Two unmarked Dodge Chargers and six radio cruisers pulled up in front of a two story shit pile on the south side of the street, where police tumbled out and took the house in rough approximation of a NFL football team. Detective Chambers was the first through the front door, followed by two of Bridgeport Connecticut’s uniforms. Then O’Brien stormed in with several more uniforms in tow.

A fifteen year old boy wearing a New York Jets jersey meandered down the front hallway to answer the loud banging on the wooden door frame was now pressed against the flaking plaster, a uniform was shouting at him to shut the fuck up and keep still for the body search. A second teenager in a black sweat shirt with golden letters spelling out his favorite rap group, assessed the situation, and then raced back across the middle room shouting to the others that the police were here.

O’Brien yanked Paul Revere out of the doorway and pushed him against the side wall as Fuentes and more officers shoved their way down the dark hallway toward a room with a bright light. They kicked opened the flimsy wooden door and there they saw six young teenagers crowded around a small table with an aerosol cleaning product and a small box of sandwich bags in front of them. Only one of the six bothered to look up at the intruders and for that teenager, there was a moment or two of no recognition. Then suddenly, he began shouting wildly, running for the rear window. One of the uniforms caught him by the shirt as he tried to scurry out, then she bent him over a night stand and cuffed him.

The others were lost to the world and made no effort to move. One of them expressed his indifference by pressing the plastic bag to his face and sucked down a final blast. The chemical stench was overpowering as he just passed the bag to the boy next to him.

“I can’t believe it!” Shouted Chambers, shoving one kid over a dresser.

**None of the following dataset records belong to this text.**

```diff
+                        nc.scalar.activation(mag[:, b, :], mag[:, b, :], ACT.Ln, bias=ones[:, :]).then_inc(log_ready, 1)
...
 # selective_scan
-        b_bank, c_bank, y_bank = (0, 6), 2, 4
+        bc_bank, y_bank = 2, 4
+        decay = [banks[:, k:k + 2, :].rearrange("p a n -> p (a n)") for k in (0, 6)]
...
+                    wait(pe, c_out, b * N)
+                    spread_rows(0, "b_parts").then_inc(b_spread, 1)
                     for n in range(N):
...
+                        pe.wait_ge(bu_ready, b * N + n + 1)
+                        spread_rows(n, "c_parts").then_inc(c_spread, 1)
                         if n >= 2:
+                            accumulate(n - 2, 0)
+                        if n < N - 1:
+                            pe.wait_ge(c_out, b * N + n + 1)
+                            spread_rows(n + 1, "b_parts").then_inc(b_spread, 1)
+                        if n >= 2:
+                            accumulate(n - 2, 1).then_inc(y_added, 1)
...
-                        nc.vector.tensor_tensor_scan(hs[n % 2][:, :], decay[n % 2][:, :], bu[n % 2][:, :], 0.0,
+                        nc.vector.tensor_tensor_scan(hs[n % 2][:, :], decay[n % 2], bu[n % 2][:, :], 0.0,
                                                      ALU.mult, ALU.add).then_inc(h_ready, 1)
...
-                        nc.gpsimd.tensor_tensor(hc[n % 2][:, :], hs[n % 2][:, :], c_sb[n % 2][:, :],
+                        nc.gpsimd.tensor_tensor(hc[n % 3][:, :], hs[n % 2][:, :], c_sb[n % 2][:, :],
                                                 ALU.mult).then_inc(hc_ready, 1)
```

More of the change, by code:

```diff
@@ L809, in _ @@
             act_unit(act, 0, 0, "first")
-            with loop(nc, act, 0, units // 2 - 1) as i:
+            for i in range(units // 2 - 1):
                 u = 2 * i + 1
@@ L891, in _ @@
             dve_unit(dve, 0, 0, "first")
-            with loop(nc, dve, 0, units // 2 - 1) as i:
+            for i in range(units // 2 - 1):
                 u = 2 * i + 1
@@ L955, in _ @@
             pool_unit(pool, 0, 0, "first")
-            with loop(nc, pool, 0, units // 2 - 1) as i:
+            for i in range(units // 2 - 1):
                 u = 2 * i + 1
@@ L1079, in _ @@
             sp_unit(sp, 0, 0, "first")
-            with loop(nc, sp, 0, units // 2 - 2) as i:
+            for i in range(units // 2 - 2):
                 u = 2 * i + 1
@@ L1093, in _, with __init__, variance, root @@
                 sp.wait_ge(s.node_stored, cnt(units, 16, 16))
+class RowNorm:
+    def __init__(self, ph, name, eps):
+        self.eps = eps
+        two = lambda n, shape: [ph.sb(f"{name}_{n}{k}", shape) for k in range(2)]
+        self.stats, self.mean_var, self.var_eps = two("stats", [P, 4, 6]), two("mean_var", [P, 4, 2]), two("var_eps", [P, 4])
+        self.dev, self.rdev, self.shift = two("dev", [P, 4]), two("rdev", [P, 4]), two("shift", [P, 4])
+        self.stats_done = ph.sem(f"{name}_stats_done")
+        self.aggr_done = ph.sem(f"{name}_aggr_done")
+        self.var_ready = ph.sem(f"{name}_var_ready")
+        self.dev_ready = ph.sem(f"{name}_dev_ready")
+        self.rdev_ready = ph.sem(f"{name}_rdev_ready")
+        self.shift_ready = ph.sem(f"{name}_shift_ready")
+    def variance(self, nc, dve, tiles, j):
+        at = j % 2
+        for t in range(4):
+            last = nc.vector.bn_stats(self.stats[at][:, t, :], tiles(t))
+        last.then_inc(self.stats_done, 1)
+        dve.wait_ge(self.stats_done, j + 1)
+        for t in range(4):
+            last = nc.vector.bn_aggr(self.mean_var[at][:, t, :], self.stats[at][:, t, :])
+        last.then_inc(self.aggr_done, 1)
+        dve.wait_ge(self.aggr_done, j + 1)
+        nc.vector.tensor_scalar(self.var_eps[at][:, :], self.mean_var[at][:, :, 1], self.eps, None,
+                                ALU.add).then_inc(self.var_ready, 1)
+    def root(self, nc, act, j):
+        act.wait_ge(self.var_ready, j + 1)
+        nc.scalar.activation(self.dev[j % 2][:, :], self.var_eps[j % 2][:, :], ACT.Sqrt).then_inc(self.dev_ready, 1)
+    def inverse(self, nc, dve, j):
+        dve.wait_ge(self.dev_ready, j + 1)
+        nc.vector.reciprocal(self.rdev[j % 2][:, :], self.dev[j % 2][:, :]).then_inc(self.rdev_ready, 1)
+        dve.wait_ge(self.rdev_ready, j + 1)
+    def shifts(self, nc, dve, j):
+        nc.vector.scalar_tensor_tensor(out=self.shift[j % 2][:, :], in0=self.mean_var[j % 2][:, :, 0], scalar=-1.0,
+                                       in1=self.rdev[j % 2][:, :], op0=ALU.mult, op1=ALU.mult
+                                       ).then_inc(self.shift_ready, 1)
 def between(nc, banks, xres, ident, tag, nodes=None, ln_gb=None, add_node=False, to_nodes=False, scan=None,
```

“What do you think about the raid now?” asked O’Brien, pushing another captive into a small chair.

“Sniffers!” he shouted. “There’s no damn drugs, just a bunch of punk kids who is going to get a shit load of ass-whopping from their mommas.”

From the second floor bedrooms; a cacophony of cursing from detail officers and screaming women, followed by more shouting from the third floor attic hit Chambers dead in the face. In twos and threes, the occupants were roused from nearly a half dozen rooms and marched down the wide, rotting stairwell into the center of that house. There were teenagers, small children, middle aged women, and grown men, all came down until they were assembled in the middle of the living room.

The crowded room was strangely silent. It was almost nine o’clock and a dozen of police were parading through the house, and the beleaguered residents asked no questions about the raid. It was as if they have reached that point when police raids no longer required reasons.

Detective Laura Kimber rushed in and saw the crowd, but there were no arrests, and no drugs.

“We got it wrong,” Chambers said.

She nodded.

Brown faces creased into sardonic smiles as the detail officers were already at work, taking names and dates of birth.

A full five minutes had past when a large dark man with white patches on his face spoke up. “What the hell you doing in my house?”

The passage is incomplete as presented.